Vogel und Dr. Koenemann im Interview mit der NGZ : Planungen sind keine Luftschlösser

Von Volker Koch und Klaus Göntzsche

Von Volker Koch und Klaus Göntzsche

Der erste Renntag brachte mit einem Umsatz von 196 000 Euro ein zufriedenstellendes Ergebnis, der nächste steht am Sonntag am Hessentor auf dem Programm. Dazwischen standen Jan Antony Vogel, Präsident des Neusser Reiter- und Rennvereins, und Geschäftsführer Dr. Bernd Koenemann der NGZ Rede und Antwort über Zukunft und Gegenwart der Galopprennbahn.

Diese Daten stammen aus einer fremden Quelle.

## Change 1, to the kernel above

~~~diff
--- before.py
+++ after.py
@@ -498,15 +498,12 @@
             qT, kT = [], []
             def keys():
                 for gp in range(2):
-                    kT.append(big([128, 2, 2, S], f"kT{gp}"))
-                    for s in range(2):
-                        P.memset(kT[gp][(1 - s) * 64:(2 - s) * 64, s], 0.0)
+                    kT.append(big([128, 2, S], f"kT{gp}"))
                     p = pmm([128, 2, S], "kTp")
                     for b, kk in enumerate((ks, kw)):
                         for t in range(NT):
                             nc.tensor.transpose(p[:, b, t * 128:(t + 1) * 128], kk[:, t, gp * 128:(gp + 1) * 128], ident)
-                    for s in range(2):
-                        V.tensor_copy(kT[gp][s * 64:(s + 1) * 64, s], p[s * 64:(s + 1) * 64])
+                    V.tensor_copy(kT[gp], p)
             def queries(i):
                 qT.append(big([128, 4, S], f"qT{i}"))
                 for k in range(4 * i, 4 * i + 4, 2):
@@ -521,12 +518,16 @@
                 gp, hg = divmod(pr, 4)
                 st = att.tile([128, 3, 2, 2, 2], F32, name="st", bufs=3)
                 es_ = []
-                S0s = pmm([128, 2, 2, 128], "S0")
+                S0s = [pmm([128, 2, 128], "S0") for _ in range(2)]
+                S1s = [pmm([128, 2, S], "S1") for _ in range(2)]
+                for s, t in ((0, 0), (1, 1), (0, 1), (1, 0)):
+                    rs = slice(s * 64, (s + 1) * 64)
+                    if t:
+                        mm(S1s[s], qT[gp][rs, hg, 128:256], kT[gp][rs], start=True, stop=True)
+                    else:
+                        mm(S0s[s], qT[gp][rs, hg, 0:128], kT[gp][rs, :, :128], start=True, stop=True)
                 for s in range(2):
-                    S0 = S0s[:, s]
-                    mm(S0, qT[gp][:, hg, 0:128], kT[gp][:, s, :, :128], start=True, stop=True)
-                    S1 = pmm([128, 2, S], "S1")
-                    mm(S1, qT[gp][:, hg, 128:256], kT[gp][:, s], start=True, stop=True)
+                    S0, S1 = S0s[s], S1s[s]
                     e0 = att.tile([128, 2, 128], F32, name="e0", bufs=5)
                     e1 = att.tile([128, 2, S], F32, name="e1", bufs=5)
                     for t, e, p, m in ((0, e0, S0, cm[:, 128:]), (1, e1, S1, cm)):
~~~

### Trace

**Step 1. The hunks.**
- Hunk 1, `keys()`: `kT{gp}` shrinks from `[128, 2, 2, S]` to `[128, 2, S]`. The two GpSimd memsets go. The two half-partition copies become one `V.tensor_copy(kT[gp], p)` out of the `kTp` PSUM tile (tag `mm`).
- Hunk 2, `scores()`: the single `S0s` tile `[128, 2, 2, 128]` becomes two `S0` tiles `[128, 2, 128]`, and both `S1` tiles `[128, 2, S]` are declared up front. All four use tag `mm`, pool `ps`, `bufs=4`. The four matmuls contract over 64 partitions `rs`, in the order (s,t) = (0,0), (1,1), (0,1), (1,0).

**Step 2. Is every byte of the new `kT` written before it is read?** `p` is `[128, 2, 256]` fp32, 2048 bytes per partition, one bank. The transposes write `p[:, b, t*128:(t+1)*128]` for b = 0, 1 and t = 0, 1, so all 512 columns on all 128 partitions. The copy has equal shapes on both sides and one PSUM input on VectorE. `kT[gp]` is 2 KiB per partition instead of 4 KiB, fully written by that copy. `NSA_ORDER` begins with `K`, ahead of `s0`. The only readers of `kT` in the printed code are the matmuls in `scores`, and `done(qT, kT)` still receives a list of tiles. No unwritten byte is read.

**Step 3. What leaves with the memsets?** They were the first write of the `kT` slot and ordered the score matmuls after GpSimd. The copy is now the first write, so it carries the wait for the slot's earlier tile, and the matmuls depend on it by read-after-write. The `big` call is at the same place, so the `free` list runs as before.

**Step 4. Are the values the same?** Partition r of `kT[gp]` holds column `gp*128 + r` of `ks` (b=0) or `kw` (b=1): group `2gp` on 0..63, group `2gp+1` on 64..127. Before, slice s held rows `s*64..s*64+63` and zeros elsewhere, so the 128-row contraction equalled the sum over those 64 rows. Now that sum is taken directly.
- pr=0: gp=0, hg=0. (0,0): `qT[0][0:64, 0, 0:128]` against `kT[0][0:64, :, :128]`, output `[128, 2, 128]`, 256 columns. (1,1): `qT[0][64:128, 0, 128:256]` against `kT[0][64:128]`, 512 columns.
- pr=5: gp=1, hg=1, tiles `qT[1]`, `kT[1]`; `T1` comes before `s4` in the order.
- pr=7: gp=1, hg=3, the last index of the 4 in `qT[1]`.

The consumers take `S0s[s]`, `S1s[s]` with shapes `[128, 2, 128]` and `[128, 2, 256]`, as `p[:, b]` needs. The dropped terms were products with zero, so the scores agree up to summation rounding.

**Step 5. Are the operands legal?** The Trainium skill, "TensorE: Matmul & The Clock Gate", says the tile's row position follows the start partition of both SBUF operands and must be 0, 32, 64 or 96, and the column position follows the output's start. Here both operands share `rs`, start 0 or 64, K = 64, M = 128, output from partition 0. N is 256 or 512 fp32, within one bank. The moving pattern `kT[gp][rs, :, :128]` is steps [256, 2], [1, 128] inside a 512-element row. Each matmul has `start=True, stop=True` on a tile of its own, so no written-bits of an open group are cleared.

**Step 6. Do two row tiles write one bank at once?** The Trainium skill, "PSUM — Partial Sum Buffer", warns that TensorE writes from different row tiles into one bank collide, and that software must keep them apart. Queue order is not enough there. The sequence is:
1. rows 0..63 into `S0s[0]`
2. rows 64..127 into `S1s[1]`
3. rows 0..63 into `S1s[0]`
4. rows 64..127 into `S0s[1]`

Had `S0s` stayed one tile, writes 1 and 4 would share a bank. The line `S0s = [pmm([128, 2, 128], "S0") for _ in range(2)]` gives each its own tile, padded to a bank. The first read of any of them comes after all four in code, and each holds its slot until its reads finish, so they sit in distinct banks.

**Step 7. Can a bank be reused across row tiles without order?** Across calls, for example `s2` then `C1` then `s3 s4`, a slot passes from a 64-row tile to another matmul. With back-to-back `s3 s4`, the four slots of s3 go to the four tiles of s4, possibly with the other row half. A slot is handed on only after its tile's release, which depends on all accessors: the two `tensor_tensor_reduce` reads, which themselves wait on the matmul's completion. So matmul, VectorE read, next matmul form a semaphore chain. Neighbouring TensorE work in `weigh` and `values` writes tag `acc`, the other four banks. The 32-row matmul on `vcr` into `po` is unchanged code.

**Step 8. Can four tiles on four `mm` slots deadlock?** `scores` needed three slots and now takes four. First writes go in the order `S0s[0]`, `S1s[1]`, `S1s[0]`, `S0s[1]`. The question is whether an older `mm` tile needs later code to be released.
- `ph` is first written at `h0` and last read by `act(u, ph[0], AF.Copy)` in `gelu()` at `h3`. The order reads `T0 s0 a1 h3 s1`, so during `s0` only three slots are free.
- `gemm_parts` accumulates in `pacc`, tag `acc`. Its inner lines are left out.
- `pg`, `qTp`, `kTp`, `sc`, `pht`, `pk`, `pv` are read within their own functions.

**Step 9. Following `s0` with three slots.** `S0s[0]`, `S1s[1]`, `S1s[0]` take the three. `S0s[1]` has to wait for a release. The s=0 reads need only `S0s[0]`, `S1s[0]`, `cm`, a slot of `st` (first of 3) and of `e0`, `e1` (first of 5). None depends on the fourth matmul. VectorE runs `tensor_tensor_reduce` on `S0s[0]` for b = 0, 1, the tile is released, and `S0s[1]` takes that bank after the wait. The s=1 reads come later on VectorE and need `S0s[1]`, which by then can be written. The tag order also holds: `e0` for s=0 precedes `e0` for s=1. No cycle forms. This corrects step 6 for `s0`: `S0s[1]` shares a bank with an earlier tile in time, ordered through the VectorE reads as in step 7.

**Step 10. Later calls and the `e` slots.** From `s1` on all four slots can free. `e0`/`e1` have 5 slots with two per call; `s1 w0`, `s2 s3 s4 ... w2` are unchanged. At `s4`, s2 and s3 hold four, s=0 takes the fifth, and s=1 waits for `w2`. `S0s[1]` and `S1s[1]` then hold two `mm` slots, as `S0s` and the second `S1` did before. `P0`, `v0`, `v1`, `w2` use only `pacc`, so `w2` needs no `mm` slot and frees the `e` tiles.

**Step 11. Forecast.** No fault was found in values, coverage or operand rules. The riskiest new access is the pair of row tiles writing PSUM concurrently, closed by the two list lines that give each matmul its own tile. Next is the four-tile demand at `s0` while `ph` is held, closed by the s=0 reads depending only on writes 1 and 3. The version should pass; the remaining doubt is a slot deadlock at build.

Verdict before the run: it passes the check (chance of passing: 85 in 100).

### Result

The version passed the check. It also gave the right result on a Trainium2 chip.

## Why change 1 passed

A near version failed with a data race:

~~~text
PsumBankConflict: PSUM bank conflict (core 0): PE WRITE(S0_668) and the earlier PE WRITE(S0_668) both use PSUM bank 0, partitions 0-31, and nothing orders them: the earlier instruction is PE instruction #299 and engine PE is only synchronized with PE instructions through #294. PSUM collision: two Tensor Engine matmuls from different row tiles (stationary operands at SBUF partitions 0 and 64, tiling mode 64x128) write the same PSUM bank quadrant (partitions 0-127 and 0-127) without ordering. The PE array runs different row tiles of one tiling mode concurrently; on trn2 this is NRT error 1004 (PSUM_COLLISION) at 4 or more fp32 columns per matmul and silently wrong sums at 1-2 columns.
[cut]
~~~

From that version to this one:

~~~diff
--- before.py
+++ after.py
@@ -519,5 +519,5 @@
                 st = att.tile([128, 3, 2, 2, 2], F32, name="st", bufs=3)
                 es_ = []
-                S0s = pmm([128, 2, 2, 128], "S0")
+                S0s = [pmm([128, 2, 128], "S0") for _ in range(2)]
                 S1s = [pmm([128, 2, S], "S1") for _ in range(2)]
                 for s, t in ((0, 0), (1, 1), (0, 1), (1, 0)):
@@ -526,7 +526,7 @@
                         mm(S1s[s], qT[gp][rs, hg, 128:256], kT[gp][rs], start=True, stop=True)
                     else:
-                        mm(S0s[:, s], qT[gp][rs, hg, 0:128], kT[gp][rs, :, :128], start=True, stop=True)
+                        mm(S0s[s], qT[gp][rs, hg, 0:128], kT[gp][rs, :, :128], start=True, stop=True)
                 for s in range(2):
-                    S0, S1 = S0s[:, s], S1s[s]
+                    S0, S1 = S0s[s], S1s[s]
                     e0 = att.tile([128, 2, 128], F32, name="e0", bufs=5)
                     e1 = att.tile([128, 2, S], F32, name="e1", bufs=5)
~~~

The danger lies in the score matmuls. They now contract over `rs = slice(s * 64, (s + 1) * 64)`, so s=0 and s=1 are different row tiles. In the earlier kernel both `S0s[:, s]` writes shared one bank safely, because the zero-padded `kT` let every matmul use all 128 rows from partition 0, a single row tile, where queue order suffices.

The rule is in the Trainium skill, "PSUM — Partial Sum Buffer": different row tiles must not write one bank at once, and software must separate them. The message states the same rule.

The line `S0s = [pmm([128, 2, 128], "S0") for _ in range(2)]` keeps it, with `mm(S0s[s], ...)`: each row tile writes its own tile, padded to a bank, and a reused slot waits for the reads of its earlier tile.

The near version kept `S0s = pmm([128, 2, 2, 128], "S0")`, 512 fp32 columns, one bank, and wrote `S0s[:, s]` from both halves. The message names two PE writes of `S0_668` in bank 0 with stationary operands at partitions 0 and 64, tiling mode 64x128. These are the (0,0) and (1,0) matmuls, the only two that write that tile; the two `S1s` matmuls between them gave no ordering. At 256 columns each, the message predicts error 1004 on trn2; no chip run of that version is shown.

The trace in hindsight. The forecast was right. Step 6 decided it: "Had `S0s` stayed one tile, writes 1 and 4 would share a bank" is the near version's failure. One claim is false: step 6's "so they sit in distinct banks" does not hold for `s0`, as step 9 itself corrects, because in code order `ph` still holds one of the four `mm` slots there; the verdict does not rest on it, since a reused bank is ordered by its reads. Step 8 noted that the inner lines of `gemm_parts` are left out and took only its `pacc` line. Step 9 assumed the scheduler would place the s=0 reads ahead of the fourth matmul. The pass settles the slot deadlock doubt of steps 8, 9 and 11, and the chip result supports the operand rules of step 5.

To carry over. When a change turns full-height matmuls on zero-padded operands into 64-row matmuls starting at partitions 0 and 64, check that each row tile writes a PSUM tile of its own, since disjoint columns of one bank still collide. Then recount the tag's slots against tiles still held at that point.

Herr Vogel, können Sie mit dem Ergebnis des ersten Renntages leben

Vogel: Die genauen Zahlen liegen zwar noch nicht vor, aber ich gehe davon aus, dass wir bei einem Umsatz von 196 000 Euro eine Deckungslücke zwischen 10 000 und 15 000 Euro haben werden. Das entspricht in etwa der gleichen Größenordnung wie zu Beginn der vergangenen Saison. Im Januar und Februar hatte sich das auf 6 000 Euro eingependelt, die zugeschossen werden mussten, damit wir kostendeckend arbeiten können. Ich denke, darauf bewegen wir uns auch wieder zu.

Wie ist die Sponsorenlage, vor allem, was Ihr Hauptereignis, den Sandbahn-Grand-Prix am 27. Februar, angeht?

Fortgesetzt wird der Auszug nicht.